We see modeling and simulation as an invaluable adjunct to any kind of laboratory-based, life science R&D program. Beyond a model’s ability to make predictions, having a model of the biological pathway you are studying, significantly enhances your ability to generate and test hypotheses and design new laboratory experiments. The model itself can also serve as a vehicle for communication and the discussion of ideas.

R&D programs typically generate a great deal of data, but these data seldom constitute actionable ”knowledge" in an R&D context. Organized within the conceptual framework of a model however, these observations can become a foundation for reasoning about the data from your studied system at a higher, biological level - moving the conversation from the microscopic domain of for example, molecules, kinetic rates, affinities and so on - to considerations of cellular responses, biological dysfunction and disease states.
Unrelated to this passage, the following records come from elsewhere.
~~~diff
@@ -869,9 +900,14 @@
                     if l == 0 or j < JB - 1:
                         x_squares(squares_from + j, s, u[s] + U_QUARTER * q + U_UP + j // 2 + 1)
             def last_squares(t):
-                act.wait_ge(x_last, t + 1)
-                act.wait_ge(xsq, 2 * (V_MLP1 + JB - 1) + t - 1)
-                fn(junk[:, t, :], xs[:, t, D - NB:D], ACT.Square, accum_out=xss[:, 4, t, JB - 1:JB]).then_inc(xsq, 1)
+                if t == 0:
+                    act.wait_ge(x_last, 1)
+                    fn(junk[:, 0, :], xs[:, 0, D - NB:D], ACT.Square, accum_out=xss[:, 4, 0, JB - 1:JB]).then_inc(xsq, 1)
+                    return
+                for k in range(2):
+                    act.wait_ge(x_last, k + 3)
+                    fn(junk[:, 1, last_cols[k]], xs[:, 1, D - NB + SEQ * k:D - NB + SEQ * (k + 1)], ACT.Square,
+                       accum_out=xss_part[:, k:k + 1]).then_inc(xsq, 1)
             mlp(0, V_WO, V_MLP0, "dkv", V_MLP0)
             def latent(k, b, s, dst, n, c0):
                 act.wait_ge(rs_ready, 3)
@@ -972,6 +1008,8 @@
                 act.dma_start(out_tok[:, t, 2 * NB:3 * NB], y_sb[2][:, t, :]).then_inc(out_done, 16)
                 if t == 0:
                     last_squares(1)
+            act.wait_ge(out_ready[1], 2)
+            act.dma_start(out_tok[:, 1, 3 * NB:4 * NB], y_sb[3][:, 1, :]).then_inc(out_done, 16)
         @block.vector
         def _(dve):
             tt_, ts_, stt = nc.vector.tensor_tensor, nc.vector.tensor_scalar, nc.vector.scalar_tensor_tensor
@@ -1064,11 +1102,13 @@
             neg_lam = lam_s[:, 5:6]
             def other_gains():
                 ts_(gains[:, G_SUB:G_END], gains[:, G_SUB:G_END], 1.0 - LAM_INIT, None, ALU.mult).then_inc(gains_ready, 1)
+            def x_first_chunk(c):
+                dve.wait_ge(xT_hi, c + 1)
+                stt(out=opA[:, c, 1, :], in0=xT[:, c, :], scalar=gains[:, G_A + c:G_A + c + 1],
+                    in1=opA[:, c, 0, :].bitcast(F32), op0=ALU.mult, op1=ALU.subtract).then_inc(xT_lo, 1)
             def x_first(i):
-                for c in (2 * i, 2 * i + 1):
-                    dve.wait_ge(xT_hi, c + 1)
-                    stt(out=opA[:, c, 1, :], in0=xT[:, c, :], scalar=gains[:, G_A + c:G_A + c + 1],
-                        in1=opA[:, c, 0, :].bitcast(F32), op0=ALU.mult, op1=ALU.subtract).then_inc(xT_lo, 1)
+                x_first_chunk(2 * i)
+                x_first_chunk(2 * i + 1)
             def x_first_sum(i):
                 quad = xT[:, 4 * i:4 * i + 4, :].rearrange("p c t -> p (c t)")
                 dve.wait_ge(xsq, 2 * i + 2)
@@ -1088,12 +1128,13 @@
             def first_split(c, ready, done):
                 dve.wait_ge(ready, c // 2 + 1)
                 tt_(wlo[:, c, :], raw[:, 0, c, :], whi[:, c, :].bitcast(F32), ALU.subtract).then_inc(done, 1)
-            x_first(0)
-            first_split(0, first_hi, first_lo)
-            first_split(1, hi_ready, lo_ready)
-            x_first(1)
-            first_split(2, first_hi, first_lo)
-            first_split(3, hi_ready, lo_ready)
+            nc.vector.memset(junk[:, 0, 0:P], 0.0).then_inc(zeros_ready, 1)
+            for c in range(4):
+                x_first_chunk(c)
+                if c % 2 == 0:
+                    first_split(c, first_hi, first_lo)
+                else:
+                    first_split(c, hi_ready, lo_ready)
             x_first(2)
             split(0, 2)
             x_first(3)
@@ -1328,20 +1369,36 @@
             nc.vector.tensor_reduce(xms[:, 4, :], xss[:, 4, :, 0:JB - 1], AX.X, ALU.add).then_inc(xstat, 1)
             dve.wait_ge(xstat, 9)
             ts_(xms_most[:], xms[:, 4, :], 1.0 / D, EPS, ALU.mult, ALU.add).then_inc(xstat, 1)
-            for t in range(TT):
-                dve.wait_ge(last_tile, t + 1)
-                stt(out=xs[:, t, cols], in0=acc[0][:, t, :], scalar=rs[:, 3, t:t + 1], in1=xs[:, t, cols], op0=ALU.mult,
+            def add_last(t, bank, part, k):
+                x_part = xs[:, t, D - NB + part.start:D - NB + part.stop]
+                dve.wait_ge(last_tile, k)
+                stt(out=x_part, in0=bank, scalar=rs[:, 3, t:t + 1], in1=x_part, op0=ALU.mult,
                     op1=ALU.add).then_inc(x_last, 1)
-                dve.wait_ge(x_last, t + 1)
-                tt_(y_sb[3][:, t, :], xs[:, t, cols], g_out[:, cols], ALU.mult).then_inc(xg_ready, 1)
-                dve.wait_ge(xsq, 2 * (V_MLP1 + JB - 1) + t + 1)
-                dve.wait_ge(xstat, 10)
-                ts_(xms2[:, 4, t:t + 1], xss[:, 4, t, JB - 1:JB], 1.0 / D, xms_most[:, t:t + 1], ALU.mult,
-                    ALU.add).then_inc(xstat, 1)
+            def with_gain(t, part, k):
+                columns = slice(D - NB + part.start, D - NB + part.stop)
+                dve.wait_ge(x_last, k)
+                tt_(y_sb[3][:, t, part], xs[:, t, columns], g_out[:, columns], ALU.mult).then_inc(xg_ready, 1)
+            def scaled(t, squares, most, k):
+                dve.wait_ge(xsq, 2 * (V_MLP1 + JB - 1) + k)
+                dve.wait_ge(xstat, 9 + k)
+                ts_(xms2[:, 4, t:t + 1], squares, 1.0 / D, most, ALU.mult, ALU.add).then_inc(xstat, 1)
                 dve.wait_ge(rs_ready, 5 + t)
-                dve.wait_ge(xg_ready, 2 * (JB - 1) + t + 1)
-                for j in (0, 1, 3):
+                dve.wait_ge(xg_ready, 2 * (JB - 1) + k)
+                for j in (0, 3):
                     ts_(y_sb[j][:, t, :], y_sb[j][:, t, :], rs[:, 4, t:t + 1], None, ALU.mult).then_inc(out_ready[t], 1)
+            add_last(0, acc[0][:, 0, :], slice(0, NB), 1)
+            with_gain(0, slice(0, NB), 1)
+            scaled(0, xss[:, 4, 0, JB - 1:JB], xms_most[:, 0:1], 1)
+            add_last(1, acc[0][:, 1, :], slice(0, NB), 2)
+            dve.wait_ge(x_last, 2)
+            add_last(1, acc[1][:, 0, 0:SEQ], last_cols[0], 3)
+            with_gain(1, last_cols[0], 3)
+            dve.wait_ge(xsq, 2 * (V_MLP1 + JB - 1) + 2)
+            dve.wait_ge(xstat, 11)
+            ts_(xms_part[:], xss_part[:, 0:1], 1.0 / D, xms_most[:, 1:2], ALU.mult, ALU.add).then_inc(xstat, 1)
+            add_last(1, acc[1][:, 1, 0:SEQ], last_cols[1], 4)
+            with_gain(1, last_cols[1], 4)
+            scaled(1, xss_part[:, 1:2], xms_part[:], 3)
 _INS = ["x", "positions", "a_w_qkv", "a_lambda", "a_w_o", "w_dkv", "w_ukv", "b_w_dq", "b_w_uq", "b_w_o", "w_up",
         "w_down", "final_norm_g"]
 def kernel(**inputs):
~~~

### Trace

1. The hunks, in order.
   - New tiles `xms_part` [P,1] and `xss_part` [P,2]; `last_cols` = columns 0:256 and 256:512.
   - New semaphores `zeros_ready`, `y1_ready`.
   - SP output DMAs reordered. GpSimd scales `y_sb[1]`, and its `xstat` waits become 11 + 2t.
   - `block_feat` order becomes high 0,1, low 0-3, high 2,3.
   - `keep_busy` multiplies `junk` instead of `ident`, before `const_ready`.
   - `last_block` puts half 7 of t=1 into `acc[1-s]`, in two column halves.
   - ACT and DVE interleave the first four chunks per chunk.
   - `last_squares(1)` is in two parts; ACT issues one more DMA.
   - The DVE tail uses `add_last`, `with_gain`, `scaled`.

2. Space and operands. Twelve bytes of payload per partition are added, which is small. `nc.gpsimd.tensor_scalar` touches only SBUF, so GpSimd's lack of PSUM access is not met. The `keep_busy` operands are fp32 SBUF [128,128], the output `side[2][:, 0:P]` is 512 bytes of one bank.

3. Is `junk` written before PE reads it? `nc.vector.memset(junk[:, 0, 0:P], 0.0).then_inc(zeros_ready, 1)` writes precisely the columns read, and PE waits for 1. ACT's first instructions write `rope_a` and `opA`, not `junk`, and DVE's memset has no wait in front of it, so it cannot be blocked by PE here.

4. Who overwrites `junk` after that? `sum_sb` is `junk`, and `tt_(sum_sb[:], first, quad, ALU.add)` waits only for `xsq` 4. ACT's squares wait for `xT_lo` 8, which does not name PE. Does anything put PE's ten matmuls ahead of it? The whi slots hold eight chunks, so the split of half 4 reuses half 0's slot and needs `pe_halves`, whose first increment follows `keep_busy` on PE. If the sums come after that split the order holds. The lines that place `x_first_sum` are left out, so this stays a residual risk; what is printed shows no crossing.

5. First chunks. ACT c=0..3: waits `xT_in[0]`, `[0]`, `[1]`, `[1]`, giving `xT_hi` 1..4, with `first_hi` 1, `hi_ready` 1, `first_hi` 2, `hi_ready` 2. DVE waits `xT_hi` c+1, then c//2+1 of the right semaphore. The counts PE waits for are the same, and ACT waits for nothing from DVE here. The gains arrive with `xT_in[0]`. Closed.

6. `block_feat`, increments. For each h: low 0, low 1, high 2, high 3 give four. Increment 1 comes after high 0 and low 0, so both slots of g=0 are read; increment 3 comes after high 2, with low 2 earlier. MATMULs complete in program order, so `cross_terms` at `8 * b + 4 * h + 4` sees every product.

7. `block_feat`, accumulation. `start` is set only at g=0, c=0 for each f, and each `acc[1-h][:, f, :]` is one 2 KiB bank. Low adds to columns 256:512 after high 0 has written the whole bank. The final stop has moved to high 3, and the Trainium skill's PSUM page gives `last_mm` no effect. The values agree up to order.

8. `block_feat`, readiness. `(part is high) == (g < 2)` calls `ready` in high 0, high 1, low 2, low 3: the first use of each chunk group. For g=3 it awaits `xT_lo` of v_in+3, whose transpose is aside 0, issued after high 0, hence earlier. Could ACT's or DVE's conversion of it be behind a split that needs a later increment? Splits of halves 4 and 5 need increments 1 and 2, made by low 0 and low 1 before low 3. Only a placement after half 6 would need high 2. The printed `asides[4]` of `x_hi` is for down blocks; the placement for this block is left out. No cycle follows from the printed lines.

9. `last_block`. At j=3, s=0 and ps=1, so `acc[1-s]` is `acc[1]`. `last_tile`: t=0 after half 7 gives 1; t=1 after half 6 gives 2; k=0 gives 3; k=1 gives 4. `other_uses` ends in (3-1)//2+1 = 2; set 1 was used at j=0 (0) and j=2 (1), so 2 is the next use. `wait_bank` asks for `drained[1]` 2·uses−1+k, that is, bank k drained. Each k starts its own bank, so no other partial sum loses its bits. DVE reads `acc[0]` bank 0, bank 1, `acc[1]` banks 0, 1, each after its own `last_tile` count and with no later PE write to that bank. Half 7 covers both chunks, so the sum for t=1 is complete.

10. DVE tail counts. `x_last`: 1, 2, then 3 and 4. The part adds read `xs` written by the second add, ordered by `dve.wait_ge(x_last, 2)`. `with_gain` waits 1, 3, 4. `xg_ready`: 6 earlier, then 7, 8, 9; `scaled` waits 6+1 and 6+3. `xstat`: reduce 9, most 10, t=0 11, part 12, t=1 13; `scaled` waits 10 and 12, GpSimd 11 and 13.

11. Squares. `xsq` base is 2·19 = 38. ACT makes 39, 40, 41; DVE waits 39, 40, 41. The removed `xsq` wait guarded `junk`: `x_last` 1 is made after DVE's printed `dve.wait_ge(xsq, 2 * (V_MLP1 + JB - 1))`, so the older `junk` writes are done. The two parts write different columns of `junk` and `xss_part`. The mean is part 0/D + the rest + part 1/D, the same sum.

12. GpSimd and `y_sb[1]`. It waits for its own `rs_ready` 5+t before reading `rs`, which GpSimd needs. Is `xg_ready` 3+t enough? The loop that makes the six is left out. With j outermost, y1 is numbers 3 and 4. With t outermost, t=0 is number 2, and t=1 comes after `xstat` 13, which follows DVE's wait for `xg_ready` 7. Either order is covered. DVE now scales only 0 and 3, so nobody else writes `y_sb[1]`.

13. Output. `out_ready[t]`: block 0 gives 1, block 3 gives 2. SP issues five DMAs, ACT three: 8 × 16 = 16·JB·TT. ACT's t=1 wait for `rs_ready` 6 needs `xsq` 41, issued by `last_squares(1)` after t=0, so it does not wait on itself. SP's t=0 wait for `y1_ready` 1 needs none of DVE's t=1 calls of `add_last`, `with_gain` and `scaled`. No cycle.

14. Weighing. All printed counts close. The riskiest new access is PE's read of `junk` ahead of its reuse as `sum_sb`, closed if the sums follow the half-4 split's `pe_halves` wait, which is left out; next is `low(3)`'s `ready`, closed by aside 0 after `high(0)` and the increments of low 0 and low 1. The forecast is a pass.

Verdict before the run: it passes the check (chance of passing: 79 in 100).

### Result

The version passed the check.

Significant insights can be gained from having a working, dynamic model of the biological pathways that you are studying. With the rule-based, stochastic models we have already developed for our clients, we have been able to demonstrate key features of the biological systems that they were studying as part of their R&D programs. These have included for example, the detailed chain of cause-and-effect by which a clinically-observed deficiency in a particular regulatory molecule can lead to a disease state, as well as a biomarker for that disease state that was derived from the relative levels of production of certain metabolites generated by the biological pathway.
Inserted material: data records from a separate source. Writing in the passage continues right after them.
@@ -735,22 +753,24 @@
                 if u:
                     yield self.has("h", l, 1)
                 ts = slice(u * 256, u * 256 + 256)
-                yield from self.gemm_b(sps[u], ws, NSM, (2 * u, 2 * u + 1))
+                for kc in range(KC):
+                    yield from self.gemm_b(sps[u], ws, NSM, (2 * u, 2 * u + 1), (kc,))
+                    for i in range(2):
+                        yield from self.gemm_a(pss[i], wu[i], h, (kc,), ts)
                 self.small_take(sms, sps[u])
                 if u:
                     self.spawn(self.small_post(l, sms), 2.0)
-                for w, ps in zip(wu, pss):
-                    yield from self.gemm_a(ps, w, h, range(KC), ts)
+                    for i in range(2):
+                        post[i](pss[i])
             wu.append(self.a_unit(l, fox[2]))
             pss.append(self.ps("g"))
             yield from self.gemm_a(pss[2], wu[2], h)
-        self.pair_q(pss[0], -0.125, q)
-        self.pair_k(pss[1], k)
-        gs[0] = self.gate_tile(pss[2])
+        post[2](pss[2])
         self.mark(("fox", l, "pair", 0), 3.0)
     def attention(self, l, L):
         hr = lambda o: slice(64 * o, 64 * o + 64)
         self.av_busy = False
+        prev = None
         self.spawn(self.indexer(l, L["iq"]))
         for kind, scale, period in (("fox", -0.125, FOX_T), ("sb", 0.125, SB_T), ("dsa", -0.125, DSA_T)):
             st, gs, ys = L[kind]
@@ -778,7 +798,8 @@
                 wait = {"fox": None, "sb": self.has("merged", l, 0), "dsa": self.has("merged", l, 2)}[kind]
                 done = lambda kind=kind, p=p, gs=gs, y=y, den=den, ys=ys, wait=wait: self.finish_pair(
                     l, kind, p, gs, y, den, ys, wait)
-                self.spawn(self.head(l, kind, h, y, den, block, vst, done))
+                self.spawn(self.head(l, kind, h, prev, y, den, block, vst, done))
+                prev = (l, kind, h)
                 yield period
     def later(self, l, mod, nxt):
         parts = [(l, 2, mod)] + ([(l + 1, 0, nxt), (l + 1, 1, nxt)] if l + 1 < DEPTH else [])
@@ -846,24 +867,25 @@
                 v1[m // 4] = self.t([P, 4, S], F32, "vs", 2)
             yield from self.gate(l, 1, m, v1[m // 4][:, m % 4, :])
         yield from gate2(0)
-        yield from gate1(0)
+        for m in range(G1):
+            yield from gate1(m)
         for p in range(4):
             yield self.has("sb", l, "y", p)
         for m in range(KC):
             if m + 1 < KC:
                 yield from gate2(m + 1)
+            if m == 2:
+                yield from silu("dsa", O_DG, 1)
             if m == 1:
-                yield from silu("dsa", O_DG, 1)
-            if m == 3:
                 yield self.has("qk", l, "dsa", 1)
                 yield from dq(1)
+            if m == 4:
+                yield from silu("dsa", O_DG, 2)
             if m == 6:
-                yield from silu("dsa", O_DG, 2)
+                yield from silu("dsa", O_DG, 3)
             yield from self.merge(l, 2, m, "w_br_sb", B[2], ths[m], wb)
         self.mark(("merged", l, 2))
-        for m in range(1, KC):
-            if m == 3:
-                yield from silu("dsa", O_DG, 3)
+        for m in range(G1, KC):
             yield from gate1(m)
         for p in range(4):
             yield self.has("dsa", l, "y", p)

Our models have also enabled our clients to do some very interesting, virtual "what-if" experiments. What if the activity of this regulatory protein was only at 50% of its level in normal, healthy cells? How would the response of this pathway be different in a cell where a particular gene was deficient or knocked out?
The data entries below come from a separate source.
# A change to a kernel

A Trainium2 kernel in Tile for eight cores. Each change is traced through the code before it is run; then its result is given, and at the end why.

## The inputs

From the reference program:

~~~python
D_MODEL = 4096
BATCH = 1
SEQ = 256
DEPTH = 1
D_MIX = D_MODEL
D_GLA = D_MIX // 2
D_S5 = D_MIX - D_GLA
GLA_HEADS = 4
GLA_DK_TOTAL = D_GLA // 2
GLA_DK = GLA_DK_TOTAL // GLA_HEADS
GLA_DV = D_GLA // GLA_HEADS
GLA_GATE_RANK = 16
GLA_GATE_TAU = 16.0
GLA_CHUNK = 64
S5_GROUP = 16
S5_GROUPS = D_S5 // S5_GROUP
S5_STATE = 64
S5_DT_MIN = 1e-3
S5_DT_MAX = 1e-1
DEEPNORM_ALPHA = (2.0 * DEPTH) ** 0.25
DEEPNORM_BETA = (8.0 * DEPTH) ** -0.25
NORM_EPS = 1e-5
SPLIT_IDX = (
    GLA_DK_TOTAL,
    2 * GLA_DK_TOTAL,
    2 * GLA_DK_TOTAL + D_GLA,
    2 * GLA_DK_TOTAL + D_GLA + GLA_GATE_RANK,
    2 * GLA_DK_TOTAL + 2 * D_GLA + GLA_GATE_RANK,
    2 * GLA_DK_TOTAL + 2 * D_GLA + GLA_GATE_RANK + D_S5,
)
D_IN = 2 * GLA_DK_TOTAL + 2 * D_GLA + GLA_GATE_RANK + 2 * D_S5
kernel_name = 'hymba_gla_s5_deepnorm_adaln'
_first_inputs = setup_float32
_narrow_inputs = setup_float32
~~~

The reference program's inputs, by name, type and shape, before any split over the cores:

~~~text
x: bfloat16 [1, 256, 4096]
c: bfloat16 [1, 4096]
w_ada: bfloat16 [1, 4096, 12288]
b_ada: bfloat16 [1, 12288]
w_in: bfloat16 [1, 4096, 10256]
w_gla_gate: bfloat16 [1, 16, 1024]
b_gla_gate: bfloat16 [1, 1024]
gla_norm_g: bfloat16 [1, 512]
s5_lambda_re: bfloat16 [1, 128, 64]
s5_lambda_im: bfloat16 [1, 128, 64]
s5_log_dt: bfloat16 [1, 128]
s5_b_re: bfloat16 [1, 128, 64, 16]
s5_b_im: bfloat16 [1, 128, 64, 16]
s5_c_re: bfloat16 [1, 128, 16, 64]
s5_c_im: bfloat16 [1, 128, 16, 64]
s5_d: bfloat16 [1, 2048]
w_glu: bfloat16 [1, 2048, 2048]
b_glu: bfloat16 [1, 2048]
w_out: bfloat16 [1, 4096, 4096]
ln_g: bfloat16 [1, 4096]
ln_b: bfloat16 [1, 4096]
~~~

Traditional deterministic models built using ordinary differential equations (ODEs), are relatively opaque with respect to the biology that they represent, as well as being very difficult to edit, debug or maintain. The combinatorial complexity of biological systems also severely limits the application of ODE models to biology, forcing a choice between scope or resolution in the models that can be built using them. For these reasons, we prefer to model biological systems using rule and agent-based approaches, that also allow for stochastic simulations of the syytem being studied.